§ **TASK BRIEF**
From the data that follows, copy every line with the string "adjacency".

§ **Stored data entries**

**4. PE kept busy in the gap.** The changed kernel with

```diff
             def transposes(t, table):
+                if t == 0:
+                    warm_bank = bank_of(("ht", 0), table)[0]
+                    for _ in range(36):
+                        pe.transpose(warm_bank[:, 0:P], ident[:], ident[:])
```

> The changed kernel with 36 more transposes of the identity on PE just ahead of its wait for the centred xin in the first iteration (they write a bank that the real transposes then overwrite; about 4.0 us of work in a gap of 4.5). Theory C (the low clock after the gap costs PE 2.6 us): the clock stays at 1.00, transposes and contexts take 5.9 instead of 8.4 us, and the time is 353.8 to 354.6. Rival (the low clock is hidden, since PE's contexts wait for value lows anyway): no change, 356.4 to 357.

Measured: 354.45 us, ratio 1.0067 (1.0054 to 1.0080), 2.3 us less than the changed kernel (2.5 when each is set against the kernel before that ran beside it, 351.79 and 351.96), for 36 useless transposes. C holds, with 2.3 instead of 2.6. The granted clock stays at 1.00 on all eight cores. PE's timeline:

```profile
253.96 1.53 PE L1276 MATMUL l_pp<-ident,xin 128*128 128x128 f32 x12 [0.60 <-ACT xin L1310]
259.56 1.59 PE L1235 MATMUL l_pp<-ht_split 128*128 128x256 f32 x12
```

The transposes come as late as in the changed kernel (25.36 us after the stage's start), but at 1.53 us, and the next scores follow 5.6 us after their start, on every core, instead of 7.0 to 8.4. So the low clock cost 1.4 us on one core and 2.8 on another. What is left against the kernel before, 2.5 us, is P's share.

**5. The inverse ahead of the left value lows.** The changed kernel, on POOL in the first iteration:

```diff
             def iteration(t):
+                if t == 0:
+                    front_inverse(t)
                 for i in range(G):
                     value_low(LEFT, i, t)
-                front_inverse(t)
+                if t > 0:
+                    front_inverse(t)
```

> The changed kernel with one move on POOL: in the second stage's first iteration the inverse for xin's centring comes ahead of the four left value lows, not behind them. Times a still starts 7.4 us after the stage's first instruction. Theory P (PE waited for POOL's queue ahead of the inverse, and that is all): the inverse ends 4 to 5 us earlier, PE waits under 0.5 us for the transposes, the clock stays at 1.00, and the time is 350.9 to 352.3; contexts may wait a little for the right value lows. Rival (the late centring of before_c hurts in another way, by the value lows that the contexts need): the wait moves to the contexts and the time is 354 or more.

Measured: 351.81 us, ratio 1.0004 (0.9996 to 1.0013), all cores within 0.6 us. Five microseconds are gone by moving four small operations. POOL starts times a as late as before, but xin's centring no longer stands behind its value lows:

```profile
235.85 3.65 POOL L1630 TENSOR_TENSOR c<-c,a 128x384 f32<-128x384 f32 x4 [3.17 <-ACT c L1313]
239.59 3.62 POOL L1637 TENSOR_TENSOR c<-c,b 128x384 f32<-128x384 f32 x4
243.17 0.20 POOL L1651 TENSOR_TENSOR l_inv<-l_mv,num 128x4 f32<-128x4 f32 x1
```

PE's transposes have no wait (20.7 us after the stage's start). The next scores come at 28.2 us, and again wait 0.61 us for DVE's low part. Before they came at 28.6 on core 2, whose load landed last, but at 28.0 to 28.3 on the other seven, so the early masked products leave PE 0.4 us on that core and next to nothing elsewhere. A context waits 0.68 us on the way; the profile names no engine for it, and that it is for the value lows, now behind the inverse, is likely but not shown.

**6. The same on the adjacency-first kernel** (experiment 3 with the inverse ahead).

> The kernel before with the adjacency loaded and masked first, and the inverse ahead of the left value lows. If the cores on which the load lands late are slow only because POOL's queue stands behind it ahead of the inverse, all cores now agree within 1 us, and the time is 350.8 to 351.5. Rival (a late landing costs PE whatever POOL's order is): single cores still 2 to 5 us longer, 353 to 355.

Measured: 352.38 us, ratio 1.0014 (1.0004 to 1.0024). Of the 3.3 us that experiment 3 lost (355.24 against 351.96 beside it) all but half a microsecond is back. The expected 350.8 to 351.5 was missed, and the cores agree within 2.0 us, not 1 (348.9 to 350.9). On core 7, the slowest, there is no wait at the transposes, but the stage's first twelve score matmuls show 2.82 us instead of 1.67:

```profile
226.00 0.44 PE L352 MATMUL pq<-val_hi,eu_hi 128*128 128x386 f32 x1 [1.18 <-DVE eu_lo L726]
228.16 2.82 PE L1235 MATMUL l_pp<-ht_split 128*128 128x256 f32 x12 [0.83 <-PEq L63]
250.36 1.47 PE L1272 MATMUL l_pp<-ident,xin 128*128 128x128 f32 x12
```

§ **RESPONSE BELOW**
**6. The same on the adjacency-first kernel** (experiment 3 with the inverse ahead).
> The kernel before with the adjacency loaded and masked first, and the inverse ahead of the left value lows. If the cores on which the load lands late are slow only because POOL's queue stands behind it ahead of the inverse, all cores now agree within 1 us, and the time is 350.8 to 351.5. Rival (a late landing costs PE whatever POOL's order is): single cores still 2 to 5 us longer, 353 to 355.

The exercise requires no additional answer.